"""
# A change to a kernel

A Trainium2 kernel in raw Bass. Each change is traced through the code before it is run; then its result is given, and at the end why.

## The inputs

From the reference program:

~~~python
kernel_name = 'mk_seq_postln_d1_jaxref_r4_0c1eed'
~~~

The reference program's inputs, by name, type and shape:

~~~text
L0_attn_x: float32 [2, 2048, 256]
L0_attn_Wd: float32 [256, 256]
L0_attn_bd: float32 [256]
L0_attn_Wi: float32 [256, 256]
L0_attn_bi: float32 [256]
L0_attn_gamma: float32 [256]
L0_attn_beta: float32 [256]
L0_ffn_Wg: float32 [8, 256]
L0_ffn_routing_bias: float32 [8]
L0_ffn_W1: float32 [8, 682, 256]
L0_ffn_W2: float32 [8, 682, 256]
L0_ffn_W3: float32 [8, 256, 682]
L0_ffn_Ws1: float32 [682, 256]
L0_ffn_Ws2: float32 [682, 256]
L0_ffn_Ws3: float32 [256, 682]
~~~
"""
- Exercise prompt
Beginning with the first line, transcribe the complete listing exactly.

- Result of the task
# A change to a kernel

A Trainium2 kernel in raw Bass. Each change is traced through the code before it is run; then its result is given, and at the end why.

## The inputs

From the reference program:

~~~python
kernel_name = 'mk_seq_postln_d1_jaxref_r4_0c1eed'
~~~

The reference program's inputs, by name, type and shape:

~~~text
L0_attn_x: float32 [2, 2048, 256]
L0_attn_Wd: float32 [256, 256]
L0_attn_bd: float32 [256]
L0_attn_Wi: float32 [256, 256]
L0_attn_bi: float32 [256]
L0_attn_gamma: float32 [256]
L0_attn_beta: float32 [256]
L0_ffn_Wg: float32 [8, 256]
L0_ffn_routing_bias: float32 [8]
L0_ffn_W1: float32 [8, 682, 256]
L0_ffn_W2: float32 [8, 682, 256]
L0_ffn_W3: float32 [8, 256, 682]
L0_ffn_Ws1: float32 [682, 256]
L0_ffn_Ws2: float32 [682, 256]
L0_ffn_Ws3: float32 [256, 682]
~~~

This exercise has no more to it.